(Stored data entries)

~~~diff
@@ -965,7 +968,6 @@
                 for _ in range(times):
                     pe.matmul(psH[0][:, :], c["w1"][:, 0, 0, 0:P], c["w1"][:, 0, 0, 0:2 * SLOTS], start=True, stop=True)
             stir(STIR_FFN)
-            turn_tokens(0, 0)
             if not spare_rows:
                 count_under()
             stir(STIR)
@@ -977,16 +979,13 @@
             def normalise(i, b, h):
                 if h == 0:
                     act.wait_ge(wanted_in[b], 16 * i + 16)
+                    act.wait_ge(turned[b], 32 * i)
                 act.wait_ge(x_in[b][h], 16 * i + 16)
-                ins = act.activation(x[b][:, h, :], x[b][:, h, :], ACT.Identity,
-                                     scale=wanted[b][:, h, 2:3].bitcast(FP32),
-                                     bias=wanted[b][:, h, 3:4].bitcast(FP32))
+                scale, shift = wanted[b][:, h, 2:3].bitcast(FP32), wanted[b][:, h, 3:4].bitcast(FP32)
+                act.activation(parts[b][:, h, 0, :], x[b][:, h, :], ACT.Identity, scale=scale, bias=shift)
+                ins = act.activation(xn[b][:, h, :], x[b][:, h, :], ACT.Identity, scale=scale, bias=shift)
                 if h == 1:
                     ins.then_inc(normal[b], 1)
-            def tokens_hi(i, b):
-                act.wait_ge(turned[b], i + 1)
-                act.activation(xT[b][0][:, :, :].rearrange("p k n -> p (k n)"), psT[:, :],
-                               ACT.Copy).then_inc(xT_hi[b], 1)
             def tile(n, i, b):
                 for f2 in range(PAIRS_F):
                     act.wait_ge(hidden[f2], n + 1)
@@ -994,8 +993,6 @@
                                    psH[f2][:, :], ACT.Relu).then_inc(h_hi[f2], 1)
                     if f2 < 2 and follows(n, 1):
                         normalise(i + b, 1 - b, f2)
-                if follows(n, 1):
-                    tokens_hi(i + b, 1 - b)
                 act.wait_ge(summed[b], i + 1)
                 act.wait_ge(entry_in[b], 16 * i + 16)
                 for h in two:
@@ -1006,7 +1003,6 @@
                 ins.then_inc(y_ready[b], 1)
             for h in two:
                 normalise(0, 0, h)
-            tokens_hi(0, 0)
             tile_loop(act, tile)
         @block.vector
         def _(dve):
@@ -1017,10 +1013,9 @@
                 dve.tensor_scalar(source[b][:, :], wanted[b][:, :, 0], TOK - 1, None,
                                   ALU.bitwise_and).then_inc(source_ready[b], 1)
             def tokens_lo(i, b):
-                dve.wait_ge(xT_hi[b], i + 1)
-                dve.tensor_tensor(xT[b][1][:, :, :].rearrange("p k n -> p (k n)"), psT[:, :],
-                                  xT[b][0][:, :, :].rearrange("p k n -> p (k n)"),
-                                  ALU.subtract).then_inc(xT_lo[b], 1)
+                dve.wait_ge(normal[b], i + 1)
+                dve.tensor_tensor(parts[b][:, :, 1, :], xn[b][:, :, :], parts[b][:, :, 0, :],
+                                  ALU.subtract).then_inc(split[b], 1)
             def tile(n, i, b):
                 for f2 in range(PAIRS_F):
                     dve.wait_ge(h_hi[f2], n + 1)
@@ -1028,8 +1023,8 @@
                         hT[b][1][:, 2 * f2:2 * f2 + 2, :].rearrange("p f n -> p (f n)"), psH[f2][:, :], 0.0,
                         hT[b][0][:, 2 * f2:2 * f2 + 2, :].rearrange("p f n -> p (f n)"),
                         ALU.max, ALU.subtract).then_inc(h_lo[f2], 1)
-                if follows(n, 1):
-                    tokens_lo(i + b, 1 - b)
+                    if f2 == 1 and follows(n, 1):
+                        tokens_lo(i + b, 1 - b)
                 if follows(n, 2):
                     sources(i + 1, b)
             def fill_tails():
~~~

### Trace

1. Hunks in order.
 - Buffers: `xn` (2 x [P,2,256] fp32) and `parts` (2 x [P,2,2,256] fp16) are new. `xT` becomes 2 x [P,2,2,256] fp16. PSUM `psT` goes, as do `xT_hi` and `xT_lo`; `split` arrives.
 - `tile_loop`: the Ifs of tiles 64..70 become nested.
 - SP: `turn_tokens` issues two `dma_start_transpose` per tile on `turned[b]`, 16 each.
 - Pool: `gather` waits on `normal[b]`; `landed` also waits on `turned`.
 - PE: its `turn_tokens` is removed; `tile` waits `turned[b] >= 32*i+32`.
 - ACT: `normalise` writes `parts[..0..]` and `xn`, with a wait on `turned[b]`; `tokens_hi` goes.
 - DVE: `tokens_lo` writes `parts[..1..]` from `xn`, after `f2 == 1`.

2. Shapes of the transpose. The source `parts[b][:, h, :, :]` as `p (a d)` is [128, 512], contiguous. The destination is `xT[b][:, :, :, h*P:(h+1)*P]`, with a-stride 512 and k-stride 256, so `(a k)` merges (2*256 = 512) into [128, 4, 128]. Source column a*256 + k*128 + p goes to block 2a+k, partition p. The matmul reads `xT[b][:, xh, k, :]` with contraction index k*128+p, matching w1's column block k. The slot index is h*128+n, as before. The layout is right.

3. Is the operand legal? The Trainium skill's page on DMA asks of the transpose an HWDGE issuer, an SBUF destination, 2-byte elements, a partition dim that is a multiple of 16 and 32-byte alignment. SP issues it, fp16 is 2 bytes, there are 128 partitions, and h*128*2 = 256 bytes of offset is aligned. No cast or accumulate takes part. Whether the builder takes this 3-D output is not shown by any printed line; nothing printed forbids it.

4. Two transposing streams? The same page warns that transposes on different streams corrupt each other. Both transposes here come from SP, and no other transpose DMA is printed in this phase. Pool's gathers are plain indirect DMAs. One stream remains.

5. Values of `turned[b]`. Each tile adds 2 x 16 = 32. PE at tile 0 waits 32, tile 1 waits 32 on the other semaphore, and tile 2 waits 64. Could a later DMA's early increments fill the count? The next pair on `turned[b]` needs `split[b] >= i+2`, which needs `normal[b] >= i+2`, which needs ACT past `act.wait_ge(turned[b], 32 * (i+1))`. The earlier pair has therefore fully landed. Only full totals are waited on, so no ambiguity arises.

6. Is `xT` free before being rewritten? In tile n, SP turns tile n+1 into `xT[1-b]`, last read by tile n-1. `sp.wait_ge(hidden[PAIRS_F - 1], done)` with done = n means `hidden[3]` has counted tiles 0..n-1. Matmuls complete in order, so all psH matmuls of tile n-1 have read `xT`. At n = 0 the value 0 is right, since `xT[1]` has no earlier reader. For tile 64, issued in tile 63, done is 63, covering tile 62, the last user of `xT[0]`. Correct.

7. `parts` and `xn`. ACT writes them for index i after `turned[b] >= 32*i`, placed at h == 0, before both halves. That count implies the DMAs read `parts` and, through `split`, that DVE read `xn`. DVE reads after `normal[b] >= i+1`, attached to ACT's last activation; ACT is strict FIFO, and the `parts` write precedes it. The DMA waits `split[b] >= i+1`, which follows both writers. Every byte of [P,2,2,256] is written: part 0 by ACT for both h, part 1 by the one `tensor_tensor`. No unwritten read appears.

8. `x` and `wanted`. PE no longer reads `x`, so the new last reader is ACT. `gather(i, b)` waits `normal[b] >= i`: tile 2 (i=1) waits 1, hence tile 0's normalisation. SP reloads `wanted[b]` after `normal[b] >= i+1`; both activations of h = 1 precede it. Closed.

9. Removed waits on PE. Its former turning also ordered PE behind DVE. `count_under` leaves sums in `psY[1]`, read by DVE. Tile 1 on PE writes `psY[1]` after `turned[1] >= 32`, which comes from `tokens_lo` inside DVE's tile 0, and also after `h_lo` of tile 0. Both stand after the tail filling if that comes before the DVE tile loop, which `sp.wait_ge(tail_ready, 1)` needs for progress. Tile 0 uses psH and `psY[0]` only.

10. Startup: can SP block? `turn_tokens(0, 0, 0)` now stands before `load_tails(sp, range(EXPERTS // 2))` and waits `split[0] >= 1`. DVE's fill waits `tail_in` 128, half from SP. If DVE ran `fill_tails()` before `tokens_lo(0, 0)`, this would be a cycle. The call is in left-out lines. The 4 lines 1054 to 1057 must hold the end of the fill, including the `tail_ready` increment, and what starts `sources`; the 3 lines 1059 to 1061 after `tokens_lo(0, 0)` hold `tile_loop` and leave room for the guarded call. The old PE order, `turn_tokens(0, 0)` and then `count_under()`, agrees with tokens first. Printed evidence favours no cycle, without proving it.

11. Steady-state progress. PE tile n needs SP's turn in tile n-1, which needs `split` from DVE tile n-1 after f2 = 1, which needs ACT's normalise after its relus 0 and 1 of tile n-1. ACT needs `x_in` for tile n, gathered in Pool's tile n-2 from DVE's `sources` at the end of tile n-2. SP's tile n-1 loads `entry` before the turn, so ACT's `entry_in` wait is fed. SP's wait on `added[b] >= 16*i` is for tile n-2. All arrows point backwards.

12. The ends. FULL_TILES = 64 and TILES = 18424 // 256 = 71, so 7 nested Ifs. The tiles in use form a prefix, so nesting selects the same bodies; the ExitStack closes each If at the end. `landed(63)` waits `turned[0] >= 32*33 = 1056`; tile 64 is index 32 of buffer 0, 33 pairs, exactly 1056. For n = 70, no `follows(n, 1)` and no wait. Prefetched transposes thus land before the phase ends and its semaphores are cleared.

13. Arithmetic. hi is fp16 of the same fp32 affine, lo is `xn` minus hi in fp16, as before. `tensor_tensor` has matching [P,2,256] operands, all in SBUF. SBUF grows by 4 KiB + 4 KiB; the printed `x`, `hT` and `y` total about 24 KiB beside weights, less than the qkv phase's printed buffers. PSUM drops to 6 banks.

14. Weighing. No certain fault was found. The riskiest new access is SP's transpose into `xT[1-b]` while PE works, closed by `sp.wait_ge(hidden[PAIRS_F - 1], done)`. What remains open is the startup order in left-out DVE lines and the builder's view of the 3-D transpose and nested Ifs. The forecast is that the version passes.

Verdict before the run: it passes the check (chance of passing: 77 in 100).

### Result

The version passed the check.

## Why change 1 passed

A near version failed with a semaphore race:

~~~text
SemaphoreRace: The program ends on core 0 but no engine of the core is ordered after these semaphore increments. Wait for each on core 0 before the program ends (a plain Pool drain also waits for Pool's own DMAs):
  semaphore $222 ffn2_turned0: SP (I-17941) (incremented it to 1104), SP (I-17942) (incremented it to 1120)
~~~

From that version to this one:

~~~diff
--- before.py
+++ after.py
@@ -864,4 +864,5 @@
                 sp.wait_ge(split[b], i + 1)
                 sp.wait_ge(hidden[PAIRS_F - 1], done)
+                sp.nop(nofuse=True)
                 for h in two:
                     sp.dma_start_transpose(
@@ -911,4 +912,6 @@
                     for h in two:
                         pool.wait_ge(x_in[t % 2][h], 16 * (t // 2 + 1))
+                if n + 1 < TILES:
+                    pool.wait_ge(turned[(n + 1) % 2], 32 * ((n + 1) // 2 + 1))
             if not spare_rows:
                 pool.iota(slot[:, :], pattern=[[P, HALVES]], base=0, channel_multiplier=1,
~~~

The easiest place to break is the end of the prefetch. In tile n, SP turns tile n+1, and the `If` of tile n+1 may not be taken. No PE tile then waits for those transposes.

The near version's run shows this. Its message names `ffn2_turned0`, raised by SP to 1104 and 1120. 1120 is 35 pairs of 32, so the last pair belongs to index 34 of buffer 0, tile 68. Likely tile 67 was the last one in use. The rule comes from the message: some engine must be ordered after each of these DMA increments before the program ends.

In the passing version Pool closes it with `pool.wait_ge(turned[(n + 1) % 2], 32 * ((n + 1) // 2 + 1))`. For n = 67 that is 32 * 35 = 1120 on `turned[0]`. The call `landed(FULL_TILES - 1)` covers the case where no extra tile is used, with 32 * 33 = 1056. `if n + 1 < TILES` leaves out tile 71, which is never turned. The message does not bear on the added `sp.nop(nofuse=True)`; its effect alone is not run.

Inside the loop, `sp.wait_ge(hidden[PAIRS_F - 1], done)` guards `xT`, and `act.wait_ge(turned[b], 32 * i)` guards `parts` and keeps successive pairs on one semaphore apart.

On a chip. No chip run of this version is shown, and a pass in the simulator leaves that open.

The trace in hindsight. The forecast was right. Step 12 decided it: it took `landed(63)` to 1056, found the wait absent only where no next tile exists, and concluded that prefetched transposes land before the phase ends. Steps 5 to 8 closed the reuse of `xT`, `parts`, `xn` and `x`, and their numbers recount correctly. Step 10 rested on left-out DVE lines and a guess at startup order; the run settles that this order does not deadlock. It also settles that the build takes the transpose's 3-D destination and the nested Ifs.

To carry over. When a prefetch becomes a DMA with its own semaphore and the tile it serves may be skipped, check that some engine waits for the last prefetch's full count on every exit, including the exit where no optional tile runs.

---

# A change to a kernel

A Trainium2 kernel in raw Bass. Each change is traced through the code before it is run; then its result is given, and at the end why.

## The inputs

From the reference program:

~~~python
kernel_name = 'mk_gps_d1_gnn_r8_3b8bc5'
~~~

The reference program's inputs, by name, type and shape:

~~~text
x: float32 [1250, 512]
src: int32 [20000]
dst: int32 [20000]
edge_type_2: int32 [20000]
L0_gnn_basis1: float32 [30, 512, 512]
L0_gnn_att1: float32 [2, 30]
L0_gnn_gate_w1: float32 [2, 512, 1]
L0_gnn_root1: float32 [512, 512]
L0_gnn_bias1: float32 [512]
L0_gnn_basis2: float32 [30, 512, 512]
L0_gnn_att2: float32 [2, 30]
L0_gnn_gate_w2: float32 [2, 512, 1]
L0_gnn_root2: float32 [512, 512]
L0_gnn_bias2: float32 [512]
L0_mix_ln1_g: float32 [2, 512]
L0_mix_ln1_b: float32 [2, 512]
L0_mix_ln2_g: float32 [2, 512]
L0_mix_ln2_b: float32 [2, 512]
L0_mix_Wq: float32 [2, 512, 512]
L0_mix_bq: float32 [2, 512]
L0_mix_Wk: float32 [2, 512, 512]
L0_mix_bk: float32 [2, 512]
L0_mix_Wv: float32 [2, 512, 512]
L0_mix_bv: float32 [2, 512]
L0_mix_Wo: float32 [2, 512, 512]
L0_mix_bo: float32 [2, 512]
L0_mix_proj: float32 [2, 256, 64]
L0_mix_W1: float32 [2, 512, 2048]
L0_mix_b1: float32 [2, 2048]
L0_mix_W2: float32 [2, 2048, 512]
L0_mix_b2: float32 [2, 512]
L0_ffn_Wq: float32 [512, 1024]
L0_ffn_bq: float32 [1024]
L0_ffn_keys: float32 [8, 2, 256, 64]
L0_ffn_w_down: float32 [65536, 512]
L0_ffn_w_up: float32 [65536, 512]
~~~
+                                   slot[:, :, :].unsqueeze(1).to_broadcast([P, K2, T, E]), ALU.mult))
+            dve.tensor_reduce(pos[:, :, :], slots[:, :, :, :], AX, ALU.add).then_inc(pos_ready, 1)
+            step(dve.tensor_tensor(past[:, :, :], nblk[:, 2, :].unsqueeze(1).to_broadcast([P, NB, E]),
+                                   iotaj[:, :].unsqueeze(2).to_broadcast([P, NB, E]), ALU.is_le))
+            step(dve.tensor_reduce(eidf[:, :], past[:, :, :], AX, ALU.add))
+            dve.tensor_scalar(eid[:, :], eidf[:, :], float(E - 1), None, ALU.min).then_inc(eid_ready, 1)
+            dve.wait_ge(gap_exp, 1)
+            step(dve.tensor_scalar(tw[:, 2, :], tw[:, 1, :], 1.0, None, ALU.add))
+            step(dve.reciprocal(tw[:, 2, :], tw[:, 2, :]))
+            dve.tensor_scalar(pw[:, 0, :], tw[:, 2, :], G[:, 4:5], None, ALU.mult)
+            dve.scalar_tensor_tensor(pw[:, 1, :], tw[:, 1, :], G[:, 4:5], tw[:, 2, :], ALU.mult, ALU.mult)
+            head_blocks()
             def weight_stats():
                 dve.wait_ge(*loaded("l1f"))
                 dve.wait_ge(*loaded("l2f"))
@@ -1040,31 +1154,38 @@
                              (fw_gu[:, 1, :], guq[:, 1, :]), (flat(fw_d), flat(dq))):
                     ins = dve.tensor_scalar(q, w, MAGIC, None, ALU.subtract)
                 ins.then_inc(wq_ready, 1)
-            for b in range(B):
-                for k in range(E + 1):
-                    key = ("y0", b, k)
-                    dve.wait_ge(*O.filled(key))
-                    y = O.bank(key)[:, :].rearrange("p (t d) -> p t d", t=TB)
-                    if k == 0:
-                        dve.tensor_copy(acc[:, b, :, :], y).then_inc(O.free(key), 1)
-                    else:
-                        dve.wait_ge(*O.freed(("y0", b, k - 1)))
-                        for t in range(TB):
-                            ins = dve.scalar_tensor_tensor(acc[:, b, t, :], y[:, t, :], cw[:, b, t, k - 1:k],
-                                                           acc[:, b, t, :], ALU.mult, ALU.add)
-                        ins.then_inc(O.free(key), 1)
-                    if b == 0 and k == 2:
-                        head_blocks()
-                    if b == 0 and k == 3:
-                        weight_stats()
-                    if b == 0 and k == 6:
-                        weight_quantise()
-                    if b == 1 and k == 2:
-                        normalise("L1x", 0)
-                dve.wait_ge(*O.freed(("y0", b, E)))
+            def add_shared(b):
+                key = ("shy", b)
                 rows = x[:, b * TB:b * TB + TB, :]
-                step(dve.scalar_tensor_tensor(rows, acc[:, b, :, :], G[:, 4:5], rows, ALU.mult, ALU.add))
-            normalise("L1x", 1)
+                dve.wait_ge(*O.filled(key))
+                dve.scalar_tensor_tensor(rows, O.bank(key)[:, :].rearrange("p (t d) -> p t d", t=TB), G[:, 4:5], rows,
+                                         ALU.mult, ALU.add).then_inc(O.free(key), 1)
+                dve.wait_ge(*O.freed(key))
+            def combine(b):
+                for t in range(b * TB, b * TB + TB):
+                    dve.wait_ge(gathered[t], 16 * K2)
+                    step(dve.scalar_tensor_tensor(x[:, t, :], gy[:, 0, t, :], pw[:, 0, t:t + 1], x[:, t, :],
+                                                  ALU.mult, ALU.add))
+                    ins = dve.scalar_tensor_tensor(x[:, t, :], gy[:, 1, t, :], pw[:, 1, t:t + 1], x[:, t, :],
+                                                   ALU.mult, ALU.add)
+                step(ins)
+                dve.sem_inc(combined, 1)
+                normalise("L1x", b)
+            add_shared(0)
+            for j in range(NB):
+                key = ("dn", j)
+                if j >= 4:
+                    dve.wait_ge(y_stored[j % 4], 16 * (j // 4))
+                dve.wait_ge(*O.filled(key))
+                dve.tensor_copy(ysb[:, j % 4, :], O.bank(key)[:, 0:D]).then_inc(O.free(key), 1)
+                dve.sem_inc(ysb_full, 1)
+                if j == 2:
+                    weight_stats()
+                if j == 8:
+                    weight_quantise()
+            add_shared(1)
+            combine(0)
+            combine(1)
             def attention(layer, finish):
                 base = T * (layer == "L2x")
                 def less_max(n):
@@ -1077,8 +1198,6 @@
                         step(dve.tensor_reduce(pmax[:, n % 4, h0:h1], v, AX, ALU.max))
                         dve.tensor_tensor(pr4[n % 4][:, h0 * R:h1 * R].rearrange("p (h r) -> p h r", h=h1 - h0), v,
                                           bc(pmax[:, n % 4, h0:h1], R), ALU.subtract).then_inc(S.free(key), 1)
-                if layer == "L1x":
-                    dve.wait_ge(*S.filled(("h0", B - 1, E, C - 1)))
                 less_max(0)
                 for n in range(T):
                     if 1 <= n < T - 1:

> **Work to be completed**: The lines above from the one with "precede it. Closed." through the one with "11. Steady-state progress." are to be duplicated exactly, ends included, with nothing added.

> **Problem solution**:
8. `x` and `wanted`. PE no longer reads `x`, so the new last reader is ACT. `gather(i, b)` waits `normal[b] >= i`: tile 2 (i=1) waits 1, hence tile 0's normalisation. SP reloads `wanted[b]` after `normal[b] >= i+1`; both activations of h = 1 precede it. Closed.

9. Removed waits on PE. Its former turning also ordered PE behind DVE. `count_under` leaves sums in `psY[1]`, read by DVE. Tile 1 on PE writes `psY[1]` after `turned[1] >= 32`, which comes from `tokens_lo` inside DVE's tile 0, and also after `h_lo` of tile 0. Both stand after the tail filling if that comes before the DVE tile loop, which `sp.wait_ge(tail_ready, 1)` needs for progress. Tile 0 uses psH and `psY[0]` only.

10. Startup: can SP block? `turn_tokens(0, 0, 0)` now stands before `load_tails(sp, range(EXPERTS // 2))` and waits `split[0] >= 1`. DVE's fill waits `tail_in` 128, half from SP. If DVE ran `fill_tails()` before `tokens_lo(0, 0)`, this would be a cycle. The call is in left-out lines. The 4 lines 1054 to 1057 must hold the end of the fill, including the `tail_ready` increment, and what starts `sources`; the 3 lines 1059 to 1061 after `tokens_lo(0, 0)` hold `tile_loop` and leave room for the guarded call. The old PE order, `turn_tokens(0, 0)` and then `count_under()`, agrees with tokens first. Printed evidence favours no cycle, without proving it.

11. Steady-state progress. PE tile n needs SP's turn in tile n-1, which needs `split` from DVE tile n-1 after f2 = 1, which needs ACT's normalise after its relus 0 and 1 of tile n-1. ACT needs `x_in` for tile n, gathered in Pool's tile n-2 from DVE's `sources` at the end of tile n-2. SP's tile n-1 loads `entry` before the turn, so ACT's `entry_in` wait is fed. SP's wait on `added[b] >= 16*i` is for tile n-2. All arrows point backwards.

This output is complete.